RL-TGR is responsible for the formoside-induced response. The largest ORF from the active clone was expressed as a Strep II/His–tagged fusion protein. (A) Representative response after the application of 1 μM isoproterenol (I) and 5 μM formoside (F) to oocytes expressing CFTR, β₂AR, and Strep II (S)/His (H)–tagged receptor fusion protein (see Inset) (n = 19; range, 0.05–2.2 μA). (Scale bar: 0.4 μA, 2 min.) (B) Western blot analysis showing Strep II/His–tagged receptor in formoside-responsive oocytes also expressing CFTR and β₂AR, immunoprecipitated with anti-His antibody and immunoblotted against Strep II. (C) Predicted peptide sequence of RL-TGR. Filled boxes denote extracellular cysteines. The predicted transmembrane region is underlined. Bracketed residues are encoded by the conserved DNA segment. (D) Transmembrane prediction plot (Left) and schematic of RL-TGR (Right). Red indicates the probability of being intracellular, blue indicates the probability of being extracellular, and gray bars represent transmembrane probability. Black-filled circles in (C) and (D) represent the putative PDZ-binding domain. (E) Confirmation of membrane topology. RL-TGR was expressed in HEK293 cells with a C-terminal His-tag (RL-TGR–His). Except where noted, immunofluorescence was performed in nonpermeabilized cells. (Panel 1) Cells expressing RL-TGR–His, probed for His tag. (Panel 2) Cells expressing RL-TGR–His, probed for actin. (Panel 3) To visualize actin, cells expressing RL-TGR–His were permeabilized before immunostaining for actin. (Panel 4) Cells transfected with empty vector, probed for His tag. (Panel 5) Cells expressing RL-TGR–His, probed with secondary antibody only. In each panel, the inset shows nuclear staining with DAPI in the same microscopic field as the main image.

Fig. 3.

Formoside induces receptor-mediated activation of CFTR via interaction with a GPCR. (A) Oocytes expressing the full-length clone and β₂AR, but not CFTR, did not respond to 5 μM formoside (F) or 1 μM isoproterenol (I) (n = 5). (Scale bar: 0.5 μA, 1 min.) (B) Current-voltage plot for isoproterenol-induced (red) and formoside-induced (blue) responses in oocytes expressing CFTR, β₂AR, and the full-length clone. (C and D) Multiple applications of 5 μM formoside to oocytes expressing CFTR, β₂AR, and clone A9-f4-230 (C) caused repeatable electrophysiological responses similar to the receptor-mediated responses to 1 μM isoproterenol (D) (n = 5) [Scale bars: C, 1.0 μA, 2 min; D, 0.5 μA, 2 min.) (E and F) Response to formoside requires a functional interaction between RL-TGR and a GPCR. Only cells expressing either β₂AR (E) (n = 5) or the rat aldehyde receptor OR-I7 (F) (n = 7) along with RL-TGR and CFTR responded robustly to formoside.
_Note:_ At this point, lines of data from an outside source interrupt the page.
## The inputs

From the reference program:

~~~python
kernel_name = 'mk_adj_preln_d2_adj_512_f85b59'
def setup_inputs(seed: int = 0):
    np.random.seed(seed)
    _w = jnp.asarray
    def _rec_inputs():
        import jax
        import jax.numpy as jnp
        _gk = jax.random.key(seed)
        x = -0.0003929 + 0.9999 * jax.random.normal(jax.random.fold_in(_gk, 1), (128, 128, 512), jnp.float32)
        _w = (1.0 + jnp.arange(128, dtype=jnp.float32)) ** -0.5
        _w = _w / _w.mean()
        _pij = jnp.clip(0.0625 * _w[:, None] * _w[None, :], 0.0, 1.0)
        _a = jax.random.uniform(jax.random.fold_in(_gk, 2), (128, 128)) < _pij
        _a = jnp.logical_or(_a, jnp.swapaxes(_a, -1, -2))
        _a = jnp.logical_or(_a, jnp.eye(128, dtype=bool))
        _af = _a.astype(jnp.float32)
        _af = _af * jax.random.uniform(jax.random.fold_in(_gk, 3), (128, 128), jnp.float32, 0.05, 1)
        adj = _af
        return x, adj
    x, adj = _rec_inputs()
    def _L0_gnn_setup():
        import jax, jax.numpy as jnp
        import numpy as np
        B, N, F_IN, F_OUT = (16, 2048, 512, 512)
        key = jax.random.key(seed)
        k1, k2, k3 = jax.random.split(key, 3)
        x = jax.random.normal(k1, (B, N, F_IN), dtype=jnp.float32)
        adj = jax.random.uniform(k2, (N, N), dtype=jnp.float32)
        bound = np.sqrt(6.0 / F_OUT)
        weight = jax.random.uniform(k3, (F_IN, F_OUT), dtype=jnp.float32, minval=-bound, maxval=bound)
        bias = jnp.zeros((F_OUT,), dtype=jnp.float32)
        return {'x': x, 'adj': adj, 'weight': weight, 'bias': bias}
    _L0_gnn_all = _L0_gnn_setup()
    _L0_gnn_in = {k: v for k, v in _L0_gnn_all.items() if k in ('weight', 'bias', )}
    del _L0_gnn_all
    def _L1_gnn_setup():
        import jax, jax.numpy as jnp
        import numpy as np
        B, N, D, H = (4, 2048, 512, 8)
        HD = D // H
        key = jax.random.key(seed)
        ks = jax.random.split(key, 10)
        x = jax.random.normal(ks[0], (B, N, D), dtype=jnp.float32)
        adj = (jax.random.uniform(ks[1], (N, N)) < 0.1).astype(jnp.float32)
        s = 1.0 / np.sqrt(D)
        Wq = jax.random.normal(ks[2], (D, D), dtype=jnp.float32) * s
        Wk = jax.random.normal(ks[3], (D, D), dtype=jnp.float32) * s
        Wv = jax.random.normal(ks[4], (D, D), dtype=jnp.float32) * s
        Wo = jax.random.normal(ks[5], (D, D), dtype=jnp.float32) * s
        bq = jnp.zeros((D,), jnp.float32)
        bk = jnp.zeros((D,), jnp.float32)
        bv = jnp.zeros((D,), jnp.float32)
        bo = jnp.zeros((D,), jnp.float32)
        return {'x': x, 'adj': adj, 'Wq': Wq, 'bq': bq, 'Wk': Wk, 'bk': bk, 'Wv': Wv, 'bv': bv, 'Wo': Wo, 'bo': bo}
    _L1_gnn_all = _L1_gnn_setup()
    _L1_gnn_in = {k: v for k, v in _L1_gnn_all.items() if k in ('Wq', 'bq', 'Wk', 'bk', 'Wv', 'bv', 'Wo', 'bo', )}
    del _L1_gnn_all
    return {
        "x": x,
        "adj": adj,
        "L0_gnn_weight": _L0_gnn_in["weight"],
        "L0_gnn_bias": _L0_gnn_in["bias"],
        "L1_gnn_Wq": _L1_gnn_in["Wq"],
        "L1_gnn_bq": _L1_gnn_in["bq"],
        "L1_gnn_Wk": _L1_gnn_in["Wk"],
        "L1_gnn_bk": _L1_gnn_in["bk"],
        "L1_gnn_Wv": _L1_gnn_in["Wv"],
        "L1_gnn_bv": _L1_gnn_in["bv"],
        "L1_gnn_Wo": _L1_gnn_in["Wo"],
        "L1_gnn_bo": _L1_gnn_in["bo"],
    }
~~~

Representative traces are provided in Fig. S3. Error bars represent SE. (G) Indirect immunofluorescence of heterologously expressed Strep II–RL-TGR with (Left) and without (Middle) β₂AR in HEK293 cells probed with anti–Strep II (green). Nuclei were stained with DAPI (blue). (Right) A confocal overlay image of Strep II–RL-TGR (green) in HEK293 cells. Individual image panels are shown in Fig. S4.

Fig. 4.

Proposed schematic of the coreceptor/GPCR complex. We hypothesize that RL-TGR, like known RAMPs, forms a complex with a GPCR to cooperatively bind ligand. The ligand-bound complex activates a signaling cascade through the GPCR's cognate G protein, resulting in the activation of signaling pathways that regulate ion channels, leading to the aversive behavior.